══ Data for analysis
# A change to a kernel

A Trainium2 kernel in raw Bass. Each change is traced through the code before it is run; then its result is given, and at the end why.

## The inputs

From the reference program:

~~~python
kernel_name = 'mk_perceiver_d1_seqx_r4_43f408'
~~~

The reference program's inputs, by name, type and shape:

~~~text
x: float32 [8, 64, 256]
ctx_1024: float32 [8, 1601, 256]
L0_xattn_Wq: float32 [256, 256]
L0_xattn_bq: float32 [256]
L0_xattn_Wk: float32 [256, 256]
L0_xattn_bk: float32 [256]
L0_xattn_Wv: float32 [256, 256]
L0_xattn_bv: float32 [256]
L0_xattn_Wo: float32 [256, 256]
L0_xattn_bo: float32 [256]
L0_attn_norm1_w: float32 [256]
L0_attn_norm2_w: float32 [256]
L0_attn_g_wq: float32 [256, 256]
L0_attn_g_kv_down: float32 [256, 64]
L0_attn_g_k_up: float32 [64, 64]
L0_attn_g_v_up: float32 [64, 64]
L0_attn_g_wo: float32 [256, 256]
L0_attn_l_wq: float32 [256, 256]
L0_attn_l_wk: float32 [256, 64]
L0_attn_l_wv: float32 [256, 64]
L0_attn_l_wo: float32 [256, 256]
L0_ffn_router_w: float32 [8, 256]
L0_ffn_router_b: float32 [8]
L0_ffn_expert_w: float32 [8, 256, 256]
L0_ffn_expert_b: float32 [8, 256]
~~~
════
══ Data for analysis
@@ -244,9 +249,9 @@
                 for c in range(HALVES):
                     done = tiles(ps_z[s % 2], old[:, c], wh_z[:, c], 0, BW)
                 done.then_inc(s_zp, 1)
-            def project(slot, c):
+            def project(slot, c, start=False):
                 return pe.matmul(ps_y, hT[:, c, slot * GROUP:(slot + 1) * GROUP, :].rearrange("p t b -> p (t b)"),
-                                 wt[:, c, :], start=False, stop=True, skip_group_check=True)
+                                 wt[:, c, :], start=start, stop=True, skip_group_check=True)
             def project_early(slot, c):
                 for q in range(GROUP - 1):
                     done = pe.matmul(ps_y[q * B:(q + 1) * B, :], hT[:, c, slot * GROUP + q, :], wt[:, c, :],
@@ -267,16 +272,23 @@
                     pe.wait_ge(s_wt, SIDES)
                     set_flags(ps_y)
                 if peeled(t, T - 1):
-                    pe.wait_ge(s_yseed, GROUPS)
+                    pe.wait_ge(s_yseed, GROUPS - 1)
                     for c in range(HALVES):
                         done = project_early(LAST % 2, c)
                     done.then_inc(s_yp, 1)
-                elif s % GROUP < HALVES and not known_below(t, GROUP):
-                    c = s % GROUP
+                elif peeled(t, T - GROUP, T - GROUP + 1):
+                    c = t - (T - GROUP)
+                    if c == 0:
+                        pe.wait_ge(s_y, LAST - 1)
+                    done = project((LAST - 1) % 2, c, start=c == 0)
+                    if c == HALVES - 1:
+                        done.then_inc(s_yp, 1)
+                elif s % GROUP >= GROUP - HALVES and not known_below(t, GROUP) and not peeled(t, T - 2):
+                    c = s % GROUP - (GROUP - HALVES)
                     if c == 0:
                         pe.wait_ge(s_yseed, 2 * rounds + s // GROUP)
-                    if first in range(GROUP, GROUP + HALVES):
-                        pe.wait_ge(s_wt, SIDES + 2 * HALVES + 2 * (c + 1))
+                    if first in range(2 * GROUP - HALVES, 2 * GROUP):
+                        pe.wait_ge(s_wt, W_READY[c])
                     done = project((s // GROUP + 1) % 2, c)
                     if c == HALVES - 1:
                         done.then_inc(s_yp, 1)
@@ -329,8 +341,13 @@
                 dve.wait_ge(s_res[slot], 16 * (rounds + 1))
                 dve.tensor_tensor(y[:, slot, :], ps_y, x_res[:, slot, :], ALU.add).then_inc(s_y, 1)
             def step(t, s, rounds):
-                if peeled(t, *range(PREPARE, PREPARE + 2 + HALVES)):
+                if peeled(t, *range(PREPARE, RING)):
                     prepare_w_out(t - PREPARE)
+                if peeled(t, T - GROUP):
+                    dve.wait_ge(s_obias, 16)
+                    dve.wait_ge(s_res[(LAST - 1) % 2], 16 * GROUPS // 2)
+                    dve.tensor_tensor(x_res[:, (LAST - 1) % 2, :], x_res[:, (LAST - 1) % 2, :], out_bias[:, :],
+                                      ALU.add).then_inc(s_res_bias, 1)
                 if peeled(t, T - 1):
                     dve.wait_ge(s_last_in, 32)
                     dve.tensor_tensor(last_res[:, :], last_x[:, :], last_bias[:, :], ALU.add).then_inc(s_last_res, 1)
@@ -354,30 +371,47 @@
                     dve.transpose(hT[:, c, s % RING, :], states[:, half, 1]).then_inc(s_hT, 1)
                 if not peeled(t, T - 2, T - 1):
════
* [Exercise requirements]:
Among the entries above, the line containing "-354,30 +371,47 @@", the line containing "if not peeled(t, T", and all lines between them are to be restated word for word; nothing else belongs in the reply.

* [Written response]:
@@ -354,30 +371,47 @@
                     dve.transpose(hT[:, c, s % RING, :], states[:, half, 1]).then_inc(s_hT, 1)
                 if not peeled(t, T - 2, T - 1):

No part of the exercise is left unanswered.